几分钟后,刘全带着一本书册走了进来,他将书册递给张守安,同时还是警告了一遍:“大人,咱们的身体和妖物是不同的,这个功法可能妖物能修炼,人却是遭不住的。”

张守安接下,简单翻阅扫了一遍,最后合上,还给刘全。

“好,我知道了。”张守安淡然说道。

刘全接住书册,表情僵硬了一秒。

得,自己刚才这是白担心了,亏得自己之前害怕大人修炼这个功法伤到自己。

结果人就简单扫了一眼,估计连一个字都没记住,怎么可能修炼下去。

反倒是自己之前白费口舌了。

张守安转身就要离去,走了几步突然说道:

“对了,我要闭关修炼几日,这几天都不要打扰我。”

刘全收回书册,俯身道:“是。”

张守安走进卧房,盘腿坐在床榻之上,呼出一口气,眼前自动出现信息。

【收录功法成功】

【检测到错误记录,已经自动修改。】

【玄熊蛰息经(筑基)(入门)】

试试吧,算上之前剩的,还有刚刚杀鼠妖挣得100道行值,应该够用吧。

系统我要升级。

【道行值-300】

【玄熊蛰息经(筑基)(圆满)】

【熊入冬而眠,非死也,待春雷也。敛全身灵力于气府,压至极致,存于积蓄之中,学熊之蛰伏,于沉寂中养力,于极限处破关。】

【注:此法主讲积蓄,再讲破镜。然此法极为凶险,引气入体时需承受极大痛苦,经脉不够坚韧者不可贸然修炼。】

【修至圆满,可如熊般,获千斤之力,体魄坚韧。自身经脉经过千锤百炼,韧性自然远超同境之人。】

张守安眼前场景变换,瞬间就来到了一处洞穴之中,中央,卧着一只黑熊,看来正在熟睡,此时鼾声如雷。

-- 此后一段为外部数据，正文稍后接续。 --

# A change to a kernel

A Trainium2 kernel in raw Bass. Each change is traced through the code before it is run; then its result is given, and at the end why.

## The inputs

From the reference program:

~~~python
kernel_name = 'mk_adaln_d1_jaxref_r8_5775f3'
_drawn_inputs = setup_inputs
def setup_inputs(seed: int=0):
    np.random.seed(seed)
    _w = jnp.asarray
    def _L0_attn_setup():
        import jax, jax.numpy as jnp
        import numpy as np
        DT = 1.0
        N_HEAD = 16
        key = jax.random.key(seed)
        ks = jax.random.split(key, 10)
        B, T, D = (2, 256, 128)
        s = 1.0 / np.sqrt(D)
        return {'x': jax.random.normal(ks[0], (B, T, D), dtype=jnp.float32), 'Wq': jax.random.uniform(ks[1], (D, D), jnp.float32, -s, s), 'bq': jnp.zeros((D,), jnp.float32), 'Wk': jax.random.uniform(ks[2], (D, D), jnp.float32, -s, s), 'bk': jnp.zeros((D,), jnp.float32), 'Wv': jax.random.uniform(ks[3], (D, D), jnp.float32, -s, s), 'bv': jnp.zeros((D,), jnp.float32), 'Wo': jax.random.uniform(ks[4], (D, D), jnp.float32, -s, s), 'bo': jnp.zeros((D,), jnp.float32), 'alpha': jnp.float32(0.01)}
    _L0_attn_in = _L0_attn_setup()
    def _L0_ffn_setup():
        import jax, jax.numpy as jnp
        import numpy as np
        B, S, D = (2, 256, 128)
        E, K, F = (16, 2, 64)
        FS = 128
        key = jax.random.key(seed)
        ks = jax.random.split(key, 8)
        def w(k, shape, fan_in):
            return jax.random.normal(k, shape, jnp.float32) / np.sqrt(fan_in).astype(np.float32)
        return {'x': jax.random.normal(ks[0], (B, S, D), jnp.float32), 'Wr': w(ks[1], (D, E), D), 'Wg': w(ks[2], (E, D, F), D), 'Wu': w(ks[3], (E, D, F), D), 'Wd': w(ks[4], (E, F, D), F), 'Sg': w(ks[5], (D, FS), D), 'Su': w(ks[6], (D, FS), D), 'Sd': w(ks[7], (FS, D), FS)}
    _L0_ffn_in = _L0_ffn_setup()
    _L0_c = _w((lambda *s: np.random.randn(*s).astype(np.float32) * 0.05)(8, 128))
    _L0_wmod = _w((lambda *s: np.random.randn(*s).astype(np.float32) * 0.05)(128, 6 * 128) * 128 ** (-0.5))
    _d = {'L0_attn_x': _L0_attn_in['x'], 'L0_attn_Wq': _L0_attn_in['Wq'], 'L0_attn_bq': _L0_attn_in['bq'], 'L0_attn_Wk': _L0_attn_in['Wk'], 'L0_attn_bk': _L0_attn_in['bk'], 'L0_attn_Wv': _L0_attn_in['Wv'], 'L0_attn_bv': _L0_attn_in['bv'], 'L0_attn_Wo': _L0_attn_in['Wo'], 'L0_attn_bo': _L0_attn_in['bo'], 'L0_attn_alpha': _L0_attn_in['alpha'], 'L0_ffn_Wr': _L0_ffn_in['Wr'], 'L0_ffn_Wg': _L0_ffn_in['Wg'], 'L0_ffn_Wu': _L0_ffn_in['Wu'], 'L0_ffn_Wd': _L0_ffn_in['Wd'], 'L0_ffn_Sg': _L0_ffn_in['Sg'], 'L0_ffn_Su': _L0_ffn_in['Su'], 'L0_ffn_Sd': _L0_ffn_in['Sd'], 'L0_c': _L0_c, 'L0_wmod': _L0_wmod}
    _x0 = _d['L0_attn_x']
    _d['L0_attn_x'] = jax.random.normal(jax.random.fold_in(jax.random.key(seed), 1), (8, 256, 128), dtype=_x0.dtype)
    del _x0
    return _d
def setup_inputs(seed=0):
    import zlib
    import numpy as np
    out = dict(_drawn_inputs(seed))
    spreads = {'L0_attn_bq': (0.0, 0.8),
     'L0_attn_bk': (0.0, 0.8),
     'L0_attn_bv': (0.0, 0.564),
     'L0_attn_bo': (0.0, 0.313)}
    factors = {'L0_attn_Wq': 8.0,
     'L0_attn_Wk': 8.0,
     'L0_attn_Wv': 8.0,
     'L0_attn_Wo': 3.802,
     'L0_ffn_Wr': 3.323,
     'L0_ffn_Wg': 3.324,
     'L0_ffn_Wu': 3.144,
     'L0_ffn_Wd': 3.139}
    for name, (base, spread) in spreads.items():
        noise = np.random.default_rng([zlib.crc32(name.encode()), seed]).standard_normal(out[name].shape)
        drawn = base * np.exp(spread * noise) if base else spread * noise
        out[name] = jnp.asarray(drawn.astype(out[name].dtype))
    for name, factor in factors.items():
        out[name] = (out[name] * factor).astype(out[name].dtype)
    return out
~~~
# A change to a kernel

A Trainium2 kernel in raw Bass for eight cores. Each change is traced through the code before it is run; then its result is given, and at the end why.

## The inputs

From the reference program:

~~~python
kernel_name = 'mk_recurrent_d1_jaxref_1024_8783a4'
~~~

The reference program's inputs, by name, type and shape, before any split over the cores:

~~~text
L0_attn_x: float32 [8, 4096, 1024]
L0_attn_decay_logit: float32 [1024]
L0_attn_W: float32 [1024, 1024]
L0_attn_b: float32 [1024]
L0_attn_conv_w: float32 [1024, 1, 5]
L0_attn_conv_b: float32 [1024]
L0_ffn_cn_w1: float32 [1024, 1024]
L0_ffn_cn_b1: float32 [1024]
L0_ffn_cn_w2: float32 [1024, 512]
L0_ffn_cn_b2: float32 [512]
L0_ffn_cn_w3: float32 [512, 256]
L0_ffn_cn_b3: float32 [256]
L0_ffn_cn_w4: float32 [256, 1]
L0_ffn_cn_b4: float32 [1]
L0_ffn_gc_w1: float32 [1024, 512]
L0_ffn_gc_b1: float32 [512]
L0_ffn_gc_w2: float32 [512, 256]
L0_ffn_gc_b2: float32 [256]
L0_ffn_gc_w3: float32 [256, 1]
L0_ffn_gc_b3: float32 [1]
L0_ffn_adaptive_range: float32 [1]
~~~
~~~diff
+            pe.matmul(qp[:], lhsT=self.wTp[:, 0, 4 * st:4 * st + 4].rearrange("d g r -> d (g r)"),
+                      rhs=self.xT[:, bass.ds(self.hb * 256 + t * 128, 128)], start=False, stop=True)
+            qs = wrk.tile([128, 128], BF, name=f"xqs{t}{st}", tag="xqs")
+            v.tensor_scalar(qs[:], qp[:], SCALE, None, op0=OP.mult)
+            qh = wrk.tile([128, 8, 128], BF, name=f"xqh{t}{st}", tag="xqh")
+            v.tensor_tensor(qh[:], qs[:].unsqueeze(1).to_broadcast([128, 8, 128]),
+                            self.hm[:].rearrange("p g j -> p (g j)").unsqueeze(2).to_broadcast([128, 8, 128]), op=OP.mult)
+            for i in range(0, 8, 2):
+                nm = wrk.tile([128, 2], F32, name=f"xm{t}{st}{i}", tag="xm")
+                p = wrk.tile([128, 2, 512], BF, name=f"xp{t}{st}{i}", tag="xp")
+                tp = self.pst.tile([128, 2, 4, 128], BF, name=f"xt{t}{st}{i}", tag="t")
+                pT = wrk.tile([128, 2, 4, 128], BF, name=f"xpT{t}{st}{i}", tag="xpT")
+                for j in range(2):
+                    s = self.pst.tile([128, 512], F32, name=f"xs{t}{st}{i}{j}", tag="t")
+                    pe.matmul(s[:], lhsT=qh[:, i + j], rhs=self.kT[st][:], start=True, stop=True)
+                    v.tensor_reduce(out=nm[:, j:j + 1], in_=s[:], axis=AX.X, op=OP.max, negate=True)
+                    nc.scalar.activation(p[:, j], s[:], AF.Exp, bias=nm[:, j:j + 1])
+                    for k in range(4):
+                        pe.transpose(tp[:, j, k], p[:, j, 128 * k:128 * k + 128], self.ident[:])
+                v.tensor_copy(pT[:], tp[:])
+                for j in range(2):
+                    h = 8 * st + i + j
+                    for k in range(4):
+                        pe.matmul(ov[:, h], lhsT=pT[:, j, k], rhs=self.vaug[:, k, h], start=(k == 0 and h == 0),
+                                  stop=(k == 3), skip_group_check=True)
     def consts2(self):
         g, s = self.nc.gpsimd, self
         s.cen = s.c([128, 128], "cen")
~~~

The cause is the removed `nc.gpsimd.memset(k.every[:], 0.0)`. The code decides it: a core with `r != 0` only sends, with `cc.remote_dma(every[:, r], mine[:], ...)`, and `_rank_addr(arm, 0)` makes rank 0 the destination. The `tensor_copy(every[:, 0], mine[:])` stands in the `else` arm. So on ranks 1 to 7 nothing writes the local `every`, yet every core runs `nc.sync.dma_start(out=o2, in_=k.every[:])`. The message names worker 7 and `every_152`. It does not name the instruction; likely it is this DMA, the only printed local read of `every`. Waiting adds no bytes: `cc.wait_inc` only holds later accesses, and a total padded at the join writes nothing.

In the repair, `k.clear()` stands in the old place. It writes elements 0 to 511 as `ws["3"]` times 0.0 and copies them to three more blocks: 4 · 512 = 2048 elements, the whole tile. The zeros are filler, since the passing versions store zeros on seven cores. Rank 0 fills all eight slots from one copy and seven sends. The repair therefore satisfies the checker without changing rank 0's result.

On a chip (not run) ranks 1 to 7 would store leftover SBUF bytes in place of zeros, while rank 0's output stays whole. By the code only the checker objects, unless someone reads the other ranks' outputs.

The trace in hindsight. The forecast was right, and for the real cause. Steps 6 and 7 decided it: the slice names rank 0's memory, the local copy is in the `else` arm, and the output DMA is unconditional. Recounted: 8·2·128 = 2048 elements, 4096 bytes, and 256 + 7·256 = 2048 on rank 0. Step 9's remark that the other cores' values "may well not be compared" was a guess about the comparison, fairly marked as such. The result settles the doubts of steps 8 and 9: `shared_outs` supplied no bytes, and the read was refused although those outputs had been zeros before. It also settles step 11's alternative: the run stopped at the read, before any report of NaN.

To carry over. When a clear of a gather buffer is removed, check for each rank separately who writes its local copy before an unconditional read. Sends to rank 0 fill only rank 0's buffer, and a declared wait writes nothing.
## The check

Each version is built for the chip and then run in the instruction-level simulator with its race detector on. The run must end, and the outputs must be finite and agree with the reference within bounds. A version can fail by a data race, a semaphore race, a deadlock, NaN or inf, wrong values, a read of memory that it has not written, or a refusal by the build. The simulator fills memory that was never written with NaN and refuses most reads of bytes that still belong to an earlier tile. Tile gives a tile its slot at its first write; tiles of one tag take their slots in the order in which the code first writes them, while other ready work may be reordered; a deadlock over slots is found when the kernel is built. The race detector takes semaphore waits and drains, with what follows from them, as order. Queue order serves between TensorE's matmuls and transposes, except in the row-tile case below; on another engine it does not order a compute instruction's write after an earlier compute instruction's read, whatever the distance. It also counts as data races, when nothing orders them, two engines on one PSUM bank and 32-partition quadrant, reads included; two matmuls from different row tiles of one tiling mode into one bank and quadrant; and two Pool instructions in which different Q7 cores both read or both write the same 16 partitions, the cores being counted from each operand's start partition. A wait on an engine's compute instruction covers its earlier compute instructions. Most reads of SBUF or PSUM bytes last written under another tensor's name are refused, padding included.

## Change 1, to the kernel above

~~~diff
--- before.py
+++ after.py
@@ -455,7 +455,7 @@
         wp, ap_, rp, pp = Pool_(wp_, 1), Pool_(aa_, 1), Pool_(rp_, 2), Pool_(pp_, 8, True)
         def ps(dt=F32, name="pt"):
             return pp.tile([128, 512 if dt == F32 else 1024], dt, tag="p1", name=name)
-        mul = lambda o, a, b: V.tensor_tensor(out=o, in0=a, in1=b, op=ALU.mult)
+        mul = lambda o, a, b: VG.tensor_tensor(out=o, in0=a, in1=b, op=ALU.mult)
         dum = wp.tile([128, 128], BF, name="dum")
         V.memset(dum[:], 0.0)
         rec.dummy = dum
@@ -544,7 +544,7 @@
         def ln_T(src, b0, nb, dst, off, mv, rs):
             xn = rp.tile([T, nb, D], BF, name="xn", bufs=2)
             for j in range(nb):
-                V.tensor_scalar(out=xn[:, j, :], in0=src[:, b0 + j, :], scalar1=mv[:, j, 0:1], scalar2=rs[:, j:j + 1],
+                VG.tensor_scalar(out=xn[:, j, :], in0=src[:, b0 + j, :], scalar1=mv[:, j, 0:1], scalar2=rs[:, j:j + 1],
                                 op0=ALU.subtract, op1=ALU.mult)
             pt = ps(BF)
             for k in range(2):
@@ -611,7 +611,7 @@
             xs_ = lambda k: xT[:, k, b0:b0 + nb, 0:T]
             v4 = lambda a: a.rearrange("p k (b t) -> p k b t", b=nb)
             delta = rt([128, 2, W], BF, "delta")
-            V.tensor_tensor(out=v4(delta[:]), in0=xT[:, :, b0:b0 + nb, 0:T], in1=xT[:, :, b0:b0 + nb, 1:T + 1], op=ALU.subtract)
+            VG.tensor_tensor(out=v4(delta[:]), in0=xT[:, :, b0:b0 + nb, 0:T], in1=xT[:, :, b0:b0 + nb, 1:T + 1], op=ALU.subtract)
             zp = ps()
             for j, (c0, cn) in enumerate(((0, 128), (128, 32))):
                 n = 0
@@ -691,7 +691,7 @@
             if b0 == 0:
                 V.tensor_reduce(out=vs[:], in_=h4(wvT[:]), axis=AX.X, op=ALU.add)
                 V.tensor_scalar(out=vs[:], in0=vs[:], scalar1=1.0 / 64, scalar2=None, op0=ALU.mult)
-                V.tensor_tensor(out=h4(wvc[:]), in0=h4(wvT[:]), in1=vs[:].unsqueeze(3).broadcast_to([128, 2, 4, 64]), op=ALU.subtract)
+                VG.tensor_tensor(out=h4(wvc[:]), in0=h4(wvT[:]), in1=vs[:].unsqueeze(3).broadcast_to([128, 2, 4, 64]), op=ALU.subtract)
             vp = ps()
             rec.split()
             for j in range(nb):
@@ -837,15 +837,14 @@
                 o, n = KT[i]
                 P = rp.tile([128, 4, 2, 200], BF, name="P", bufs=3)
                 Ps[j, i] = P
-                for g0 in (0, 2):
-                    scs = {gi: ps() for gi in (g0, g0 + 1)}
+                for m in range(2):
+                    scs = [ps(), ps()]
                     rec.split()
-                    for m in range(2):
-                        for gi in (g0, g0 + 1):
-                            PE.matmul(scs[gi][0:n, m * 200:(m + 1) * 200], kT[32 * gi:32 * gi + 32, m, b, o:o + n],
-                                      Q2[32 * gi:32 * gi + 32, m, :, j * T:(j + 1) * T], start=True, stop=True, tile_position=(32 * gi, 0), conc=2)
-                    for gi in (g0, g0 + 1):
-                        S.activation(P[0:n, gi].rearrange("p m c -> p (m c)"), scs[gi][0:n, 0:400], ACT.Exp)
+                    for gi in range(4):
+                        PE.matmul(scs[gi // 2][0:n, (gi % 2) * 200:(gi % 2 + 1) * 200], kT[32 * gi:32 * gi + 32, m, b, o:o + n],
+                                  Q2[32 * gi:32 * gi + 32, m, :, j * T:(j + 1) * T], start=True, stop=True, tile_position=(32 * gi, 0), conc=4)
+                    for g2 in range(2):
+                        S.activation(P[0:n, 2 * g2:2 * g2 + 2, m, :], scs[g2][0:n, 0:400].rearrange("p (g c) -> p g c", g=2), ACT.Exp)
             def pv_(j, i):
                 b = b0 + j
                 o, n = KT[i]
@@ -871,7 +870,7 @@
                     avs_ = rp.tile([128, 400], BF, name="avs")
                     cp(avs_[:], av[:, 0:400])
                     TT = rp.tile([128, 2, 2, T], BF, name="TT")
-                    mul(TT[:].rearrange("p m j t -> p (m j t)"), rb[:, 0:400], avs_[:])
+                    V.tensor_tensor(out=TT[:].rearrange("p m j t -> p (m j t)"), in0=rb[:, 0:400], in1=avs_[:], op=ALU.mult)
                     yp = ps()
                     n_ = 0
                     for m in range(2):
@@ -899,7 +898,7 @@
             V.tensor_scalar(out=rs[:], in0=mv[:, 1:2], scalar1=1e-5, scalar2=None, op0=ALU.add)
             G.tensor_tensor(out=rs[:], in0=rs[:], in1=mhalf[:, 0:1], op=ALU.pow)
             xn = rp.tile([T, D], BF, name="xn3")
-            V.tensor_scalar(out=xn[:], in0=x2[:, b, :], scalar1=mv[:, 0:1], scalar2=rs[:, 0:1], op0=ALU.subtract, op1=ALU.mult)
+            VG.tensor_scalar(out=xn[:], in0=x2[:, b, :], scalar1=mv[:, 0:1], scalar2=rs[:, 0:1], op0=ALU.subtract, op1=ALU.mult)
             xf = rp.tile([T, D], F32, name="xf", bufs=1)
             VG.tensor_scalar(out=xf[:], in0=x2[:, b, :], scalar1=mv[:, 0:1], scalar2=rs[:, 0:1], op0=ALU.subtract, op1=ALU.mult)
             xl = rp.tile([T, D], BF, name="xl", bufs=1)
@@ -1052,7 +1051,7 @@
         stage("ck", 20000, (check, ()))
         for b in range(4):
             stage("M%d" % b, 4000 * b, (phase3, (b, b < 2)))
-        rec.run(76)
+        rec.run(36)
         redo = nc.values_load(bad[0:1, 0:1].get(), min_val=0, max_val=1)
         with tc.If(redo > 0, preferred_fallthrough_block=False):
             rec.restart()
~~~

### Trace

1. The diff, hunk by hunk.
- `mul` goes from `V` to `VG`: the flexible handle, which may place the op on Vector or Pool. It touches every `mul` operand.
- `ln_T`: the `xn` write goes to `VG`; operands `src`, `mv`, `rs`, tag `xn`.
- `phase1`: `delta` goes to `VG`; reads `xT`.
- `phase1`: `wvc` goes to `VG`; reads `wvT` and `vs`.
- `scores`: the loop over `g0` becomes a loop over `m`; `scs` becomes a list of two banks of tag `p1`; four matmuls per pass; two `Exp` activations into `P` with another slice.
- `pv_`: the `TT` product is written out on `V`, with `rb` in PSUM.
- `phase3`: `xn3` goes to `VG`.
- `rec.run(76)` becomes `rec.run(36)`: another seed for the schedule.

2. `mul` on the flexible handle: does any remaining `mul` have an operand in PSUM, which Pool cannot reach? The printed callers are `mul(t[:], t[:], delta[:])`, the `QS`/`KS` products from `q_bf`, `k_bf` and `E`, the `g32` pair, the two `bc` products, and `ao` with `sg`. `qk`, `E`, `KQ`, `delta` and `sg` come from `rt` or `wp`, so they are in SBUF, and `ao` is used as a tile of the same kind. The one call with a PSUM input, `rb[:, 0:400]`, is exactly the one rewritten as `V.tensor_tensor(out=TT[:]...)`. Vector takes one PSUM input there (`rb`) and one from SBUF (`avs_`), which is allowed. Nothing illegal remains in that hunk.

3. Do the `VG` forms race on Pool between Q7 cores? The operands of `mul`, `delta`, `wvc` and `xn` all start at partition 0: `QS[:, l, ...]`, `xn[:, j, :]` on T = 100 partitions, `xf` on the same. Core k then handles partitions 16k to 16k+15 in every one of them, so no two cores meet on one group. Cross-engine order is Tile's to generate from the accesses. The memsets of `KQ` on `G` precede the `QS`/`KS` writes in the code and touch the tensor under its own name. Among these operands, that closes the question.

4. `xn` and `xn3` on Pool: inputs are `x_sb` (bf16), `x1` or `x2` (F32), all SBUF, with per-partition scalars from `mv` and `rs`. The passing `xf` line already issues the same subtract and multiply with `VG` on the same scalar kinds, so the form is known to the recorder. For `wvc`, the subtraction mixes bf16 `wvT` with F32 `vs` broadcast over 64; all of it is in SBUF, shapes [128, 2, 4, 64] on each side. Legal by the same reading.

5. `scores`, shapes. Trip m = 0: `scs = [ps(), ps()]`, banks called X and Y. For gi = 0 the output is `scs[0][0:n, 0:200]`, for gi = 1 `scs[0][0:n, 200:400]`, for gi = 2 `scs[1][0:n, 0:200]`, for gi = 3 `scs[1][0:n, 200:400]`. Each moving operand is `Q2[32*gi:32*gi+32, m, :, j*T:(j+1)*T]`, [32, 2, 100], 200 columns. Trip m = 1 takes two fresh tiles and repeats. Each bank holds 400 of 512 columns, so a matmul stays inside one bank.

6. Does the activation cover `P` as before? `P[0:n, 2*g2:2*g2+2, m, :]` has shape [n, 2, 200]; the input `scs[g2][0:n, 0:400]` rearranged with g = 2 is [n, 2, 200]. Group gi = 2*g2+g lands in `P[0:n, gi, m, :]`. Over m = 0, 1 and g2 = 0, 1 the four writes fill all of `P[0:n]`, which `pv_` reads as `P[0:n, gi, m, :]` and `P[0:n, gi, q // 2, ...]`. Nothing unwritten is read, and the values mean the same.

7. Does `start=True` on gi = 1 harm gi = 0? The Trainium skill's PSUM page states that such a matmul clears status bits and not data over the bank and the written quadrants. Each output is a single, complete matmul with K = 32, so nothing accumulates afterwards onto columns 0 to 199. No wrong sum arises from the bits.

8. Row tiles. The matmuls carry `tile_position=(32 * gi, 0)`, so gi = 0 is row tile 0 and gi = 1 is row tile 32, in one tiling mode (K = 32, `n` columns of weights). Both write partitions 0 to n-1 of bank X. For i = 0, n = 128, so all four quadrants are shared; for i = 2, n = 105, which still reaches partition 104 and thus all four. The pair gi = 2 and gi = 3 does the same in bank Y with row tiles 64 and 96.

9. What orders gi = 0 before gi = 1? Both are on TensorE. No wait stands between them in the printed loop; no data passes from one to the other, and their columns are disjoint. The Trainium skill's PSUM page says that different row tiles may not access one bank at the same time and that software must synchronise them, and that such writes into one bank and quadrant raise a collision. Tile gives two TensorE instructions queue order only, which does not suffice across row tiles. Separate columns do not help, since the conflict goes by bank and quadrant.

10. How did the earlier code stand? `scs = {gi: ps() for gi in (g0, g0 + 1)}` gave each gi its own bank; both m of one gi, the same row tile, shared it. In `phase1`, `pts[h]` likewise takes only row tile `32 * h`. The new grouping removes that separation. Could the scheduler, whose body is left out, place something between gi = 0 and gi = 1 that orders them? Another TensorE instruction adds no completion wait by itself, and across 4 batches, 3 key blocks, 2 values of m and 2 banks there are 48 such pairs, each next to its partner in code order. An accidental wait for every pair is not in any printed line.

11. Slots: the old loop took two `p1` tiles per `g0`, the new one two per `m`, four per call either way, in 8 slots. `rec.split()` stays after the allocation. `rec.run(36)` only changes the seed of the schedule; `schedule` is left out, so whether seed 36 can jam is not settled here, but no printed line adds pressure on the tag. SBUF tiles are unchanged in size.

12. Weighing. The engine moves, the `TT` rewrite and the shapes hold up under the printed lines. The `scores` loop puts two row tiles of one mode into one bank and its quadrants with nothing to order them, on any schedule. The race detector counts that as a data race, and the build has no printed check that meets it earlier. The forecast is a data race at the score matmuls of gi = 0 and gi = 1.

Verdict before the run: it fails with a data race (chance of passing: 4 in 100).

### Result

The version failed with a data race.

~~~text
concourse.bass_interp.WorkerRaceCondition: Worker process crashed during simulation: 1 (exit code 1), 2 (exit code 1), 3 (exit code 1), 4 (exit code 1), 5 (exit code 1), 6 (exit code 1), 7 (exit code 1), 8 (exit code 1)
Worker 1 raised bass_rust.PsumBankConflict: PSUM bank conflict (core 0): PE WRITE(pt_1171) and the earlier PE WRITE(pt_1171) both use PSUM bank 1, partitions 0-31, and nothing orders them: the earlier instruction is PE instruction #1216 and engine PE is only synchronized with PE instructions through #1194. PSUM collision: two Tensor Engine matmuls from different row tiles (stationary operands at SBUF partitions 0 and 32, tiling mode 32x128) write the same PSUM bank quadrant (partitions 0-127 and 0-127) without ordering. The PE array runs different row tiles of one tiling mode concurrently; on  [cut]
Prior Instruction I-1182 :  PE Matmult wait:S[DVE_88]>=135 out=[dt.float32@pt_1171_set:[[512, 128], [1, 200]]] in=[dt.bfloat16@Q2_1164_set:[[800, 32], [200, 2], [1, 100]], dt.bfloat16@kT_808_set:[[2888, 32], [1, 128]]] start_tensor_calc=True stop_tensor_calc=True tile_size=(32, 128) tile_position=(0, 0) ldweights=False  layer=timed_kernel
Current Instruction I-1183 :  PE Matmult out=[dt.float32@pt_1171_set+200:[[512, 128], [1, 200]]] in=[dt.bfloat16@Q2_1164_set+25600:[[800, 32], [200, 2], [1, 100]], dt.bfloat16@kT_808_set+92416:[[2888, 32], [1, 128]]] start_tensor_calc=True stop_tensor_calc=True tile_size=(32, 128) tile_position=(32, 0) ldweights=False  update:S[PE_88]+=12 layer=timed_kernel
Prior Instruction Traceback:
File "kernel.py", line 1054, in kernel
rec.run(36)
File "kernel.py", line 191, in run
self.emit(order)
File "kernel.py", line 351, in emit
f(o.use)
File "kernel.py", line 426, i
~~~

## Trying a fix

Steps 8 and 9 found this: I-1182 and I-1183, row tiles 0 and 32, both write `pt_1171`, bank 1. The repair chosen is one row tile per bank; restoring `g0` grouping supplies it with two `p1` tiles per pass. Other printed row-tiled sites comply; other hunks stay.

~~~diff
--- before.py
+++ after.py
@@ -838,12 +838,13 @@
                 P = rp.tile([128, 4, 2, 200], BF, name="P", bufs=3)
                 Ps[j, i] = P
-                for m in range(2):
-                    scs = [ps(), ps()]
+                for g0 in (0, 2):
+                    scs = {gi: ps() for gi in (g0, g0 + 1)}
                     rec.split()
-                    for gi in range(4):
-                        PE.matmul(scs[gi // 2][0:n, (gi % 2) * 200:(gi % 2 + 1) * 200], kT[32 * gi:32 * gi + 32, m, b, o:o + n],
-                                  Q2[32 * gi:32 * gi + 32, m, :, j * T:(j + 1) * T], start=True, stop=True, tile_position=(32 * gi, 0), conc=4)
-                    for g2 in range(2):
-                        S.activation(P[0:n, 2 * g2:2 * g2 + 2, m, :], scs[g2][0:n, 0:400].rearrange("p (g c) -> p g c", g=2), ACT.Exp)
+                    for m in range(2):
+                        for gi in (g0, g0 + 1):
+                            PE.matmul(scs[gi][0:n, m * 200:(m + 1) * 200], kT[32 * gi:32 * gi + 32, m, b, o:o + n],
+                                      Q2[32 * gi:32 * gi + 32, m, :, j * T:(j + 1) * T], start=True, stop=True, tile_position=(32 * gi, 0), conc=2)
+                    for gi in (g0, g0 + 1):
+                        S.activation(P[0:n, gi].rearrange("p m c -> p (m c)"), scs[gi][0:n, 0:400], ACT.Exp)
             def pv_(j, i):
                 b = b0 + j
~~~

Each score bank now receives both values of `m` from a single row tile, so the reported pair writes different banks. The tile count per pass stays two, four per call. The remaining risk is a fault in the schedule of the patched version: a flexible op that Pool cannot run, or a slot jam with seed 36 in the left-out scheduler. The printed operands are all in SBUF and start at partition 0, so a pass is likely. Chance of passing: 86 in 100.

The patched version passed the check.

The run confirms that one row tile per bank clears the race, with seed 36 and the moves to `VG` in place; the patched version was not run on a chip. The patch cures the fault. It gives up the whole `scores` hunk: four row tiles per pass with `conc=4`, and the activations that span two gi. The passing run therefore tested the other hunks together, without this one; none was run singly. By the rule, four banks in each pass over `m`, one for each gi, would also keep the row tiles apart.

张守安站在远处,望着里面的场景,完全不知道该干什么。

系统这次就是让我来看一只熊睡觉的?……张守安心里发问,但同时也产生了一点疑问。

之前那个虚影去哪了?

他来不及多想,一眨眼,眼前的所有景象虽然没变,但是颜色却是突变。

他揉了揉眼睛,但依旧没有变回来。

就在他看向熊的那一瞬间,他整张脸的表情都变了一下。

只见那只熊的身躯还在,只不过自己好像能看见了其中的内部构造。

灵力正在流动,顺着他体内的构造开始循环,他体内就像拥有一处世界,和谐融洽。

积蓄,还是在积蓄。

然后周遭景色开始变化,张守安能明显感觉到时间的瞬移感。

天气已经入春,熊也逐渐醒了过来。

他慢悠悠地爬了起来,身上所有的灵力也在此刻爆发出来。

张守安看见熊体内的灵力暴涨,然后眼前的特殊视觉开始消失,恢复到正常视觉。

但映入眼帘的就是与他对视的黑熊,张守安明显能看见黑熊的嘴巴张了张,似乎想说什么。

但一瞬间,四周的场景再次破碎,一下子涌入张守安脑海。

他“扑通”一声跪在地上,双手死死捏住心脏的位置。全身青筋开始暴起,他根本就无暇顾及。

疼,死一般的疼蔓延了他的全身,他能感觉到,自己心脏的每次跳动,都在爆发出一种疼痛。

就像有把刀,一下一下的切割着自己跳动的心脏。

痛感不断叠加,不断释放,让他连一句话都说不出来。

再然后是自身的经脉,他只感觉这些经脉在不断扩张,就好像要胀开一般。

下一秒,他就疼晕过去,一下子倒在了地上。

只是,痛感还在继续,他身下也渗出了一丝嫣红。

一天,就这么过去了。

夜晚,天色上已经出现一抹明月,月光洒下,照向众人。

营帐内,孟轻舟正在借着烛火算账,刘全则坐在一旁,帮其验算。

刘全抬头看了眼窗外的月亮,稍稍出神。

自己在这,真的有出路吗?

此刻,中间营帐的卧房内,有一道人影倒在地上。

他身上的衣服已被血液浸湿,染上一片嫣红。衣服紧紧贴在他的身上,而他却一动不动。

夜晚的凉风吹进卧房内,让整个屋子都充斥上了一丝凉意。

突然,那道人影的手指却突然动了一下,又回归平静。

几分钟后,他终于开始有所动作,拖着疲累的身子艰难地翻了个身,最后望向头顶,大口大口地喘着气。

这个妖兽的功法真不是人练的,疼死我了。

他休息了几分钟,才向床榻走去,脱下一身带血的服装。

可他就是一个小小的动作,却是直接将床铺压塌。

他愣了愣,手再轻轻一压,床板再次碎开。